The task: In the entries that follow, find each line with the word "idle" and copy it.

Supplied records:
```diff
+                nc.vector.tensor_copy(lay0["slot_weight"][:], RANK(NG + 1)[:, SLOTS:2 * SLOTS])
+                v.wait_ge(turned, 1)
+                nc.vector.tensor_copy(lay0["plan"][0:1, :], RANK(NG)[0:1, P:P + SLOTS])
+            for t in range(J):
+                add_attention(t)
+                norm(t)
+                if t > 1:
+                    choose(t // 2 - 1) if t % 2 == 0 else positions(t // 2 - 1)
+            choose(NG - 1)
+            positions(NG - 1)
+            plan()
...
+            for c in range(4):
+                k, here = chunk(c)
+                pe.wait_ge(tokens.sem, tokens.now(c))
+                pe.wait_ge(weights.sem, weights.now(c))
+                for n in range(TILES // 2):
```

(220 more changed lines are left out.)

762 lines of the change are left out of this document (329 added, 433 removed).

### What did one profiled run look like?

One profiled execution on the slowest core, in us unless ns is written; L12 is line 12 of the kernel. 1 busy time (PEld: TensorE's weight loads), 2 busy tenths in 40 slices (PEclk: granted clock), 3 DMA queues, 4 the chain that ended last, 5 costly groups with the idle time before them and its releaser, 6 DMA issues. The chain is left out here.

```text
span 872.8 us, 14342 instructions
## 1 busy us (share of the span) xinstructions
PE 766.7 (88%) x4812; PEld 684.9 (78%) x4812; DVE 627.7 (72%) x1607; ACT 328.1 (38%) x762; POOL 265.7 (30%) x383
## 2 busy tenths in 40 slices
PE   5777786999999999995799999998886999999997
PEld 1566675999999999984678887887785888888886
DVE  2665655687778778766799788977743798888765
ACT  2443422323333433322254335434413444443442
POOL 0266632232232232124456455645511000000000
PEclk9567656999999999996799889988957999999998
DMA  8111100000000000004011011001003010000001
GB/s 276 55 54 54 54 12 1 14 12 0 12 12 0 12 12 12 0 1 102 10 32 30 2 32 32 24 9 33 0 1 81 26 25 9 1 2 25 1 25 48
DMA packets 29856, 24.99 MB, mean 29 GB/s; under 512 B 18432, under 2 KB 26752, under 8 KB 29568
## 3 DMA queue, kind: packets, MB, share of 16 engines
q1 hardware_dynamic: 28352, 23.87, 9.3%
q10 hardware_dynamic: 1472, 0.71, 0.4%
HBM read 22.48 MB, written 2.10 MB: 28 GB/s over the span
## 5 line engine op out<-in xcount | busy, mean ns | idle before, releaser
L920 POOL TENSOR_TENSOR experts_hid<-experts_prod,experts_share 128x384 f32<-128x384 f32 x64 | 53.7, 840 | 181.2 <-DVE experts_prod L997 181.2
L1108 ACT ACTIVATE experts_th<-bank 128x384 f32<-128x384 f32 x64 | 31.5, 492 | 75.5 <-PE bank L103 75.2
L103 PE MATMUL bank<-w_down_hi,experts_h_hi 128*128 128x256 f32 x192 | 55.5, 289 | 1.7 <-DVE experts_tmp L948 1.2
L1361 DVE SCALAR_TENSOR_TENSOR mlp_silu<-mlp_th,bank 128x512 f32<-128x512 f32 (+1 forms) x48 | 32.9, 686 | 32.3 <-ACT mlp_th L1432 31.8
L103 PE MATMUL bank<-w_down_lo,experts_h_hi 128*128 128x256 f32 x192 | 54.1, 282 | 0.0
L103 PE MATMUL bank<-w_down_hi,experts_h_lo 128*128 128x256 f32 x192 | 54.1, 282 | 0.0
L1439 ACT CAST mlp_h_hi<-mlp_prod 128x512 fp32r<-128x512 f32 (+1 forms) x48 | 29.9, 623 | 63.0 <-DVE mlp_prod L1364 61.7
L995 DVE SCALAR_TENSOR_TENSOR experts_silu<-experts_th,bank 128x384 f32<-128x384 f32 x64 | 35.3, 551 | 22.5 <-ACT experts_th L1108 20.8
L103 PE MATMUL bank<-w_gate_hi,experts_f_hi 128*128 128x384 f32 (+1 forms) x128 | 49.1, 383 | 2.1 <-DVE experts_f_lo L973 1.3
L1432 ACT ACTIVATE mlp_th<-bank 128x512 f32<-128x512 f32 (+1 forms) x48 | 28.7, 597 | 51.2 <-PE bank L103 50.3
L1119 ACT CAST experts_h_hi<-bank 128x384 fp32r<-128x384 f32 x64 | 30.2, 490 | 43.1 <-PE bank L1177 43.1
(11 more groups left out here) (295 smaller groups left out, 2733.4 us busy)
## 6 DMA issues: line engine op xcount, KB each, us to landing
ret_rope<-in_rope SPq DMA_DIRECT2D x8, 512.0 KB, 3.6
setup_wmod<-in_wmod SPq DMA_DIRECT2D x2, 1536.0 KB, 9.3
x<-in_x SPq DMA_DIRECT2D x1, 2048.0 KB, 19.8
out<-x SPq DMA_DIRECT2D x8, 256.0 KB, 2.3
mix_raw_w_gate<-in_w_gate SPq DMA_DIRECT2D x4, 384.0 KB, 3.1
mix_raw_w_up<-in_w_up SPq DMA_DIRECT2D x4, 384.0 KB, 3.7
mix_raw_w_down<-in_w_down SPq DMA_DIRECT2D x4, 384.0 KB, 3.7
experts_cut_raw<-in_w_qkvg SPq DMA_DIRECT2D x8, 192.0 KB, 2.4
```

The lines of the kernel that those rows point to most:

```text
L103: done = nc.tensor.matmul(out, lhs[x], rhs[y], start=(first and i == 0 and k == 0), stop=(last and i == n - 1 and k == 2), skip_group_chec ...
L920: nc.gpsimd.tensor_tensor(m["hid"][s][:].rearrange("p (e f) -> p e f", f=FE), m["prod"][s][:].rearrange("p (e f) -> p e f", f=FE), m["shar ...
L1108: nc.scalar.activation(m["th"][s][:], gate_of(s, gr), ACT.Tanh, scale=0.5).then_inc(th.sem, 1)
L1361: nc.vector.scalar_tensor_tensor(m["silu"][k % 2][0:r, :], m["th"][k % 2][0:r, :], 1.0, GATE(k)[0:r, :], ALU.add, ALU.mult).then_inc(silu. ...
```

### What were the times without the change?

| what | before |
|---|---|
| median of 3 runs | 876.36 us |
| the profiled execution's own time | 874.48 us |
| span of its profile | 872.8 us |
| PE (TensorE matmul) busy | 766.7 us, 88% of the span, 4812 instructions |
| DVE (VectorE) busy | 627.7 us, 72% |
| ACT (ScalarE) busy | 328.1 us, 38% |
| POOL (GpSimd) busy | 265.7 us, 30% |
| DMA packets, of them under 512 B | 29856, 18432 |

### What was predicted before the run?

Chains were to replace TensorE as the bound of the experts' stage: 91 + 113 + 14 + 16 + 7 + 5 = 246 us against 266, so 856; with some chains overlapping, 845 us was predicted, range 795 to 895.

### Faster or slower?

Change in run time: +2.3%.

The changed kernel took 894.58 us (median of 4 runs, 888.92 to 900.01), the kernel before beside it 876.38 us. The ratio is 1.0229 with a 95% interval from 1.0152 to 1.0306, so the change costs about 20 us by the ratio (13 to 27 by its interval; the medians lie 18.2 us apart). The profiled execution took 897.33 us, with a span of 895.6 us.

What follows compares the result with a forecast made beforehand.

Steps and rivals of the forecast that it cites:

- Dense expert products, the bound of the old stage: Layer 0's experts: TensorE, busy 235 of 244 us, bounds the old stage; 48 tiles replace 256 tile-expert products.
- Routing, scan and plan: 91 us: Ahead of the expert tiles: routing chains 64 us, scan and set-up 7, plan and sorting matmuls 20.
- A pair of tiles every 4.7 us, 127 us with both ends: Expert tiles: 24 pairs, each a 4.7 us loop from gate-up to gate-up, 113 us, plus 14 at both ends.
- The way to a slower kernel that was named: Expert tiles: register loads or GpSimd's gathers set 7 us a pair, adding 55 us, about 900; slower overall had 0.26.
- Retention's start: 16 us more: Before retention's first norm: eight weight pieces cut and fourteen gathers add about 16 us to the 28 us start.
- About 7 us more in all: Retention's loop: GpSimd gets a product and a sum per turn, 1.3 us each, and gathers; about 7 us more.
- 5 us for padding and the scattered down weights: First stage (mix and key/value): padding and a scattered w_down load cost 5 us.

Exercise answer:
One profiled execution on the slowest core, in us unless ns is written; L12 is line 12 of the kernel. 1 busy time (PEld: TensorE's weight loads), 2 busy tenths in 40 slices (PEclk: granted clock), 3 DMA queues, 4 the chain that ended last, 5 costly groups with the idle time before them and its releaser, 6 DMA issues. The chain is left out here.
## 5 line engine op out<-in xcount | busy, mean ns | idle before, releaser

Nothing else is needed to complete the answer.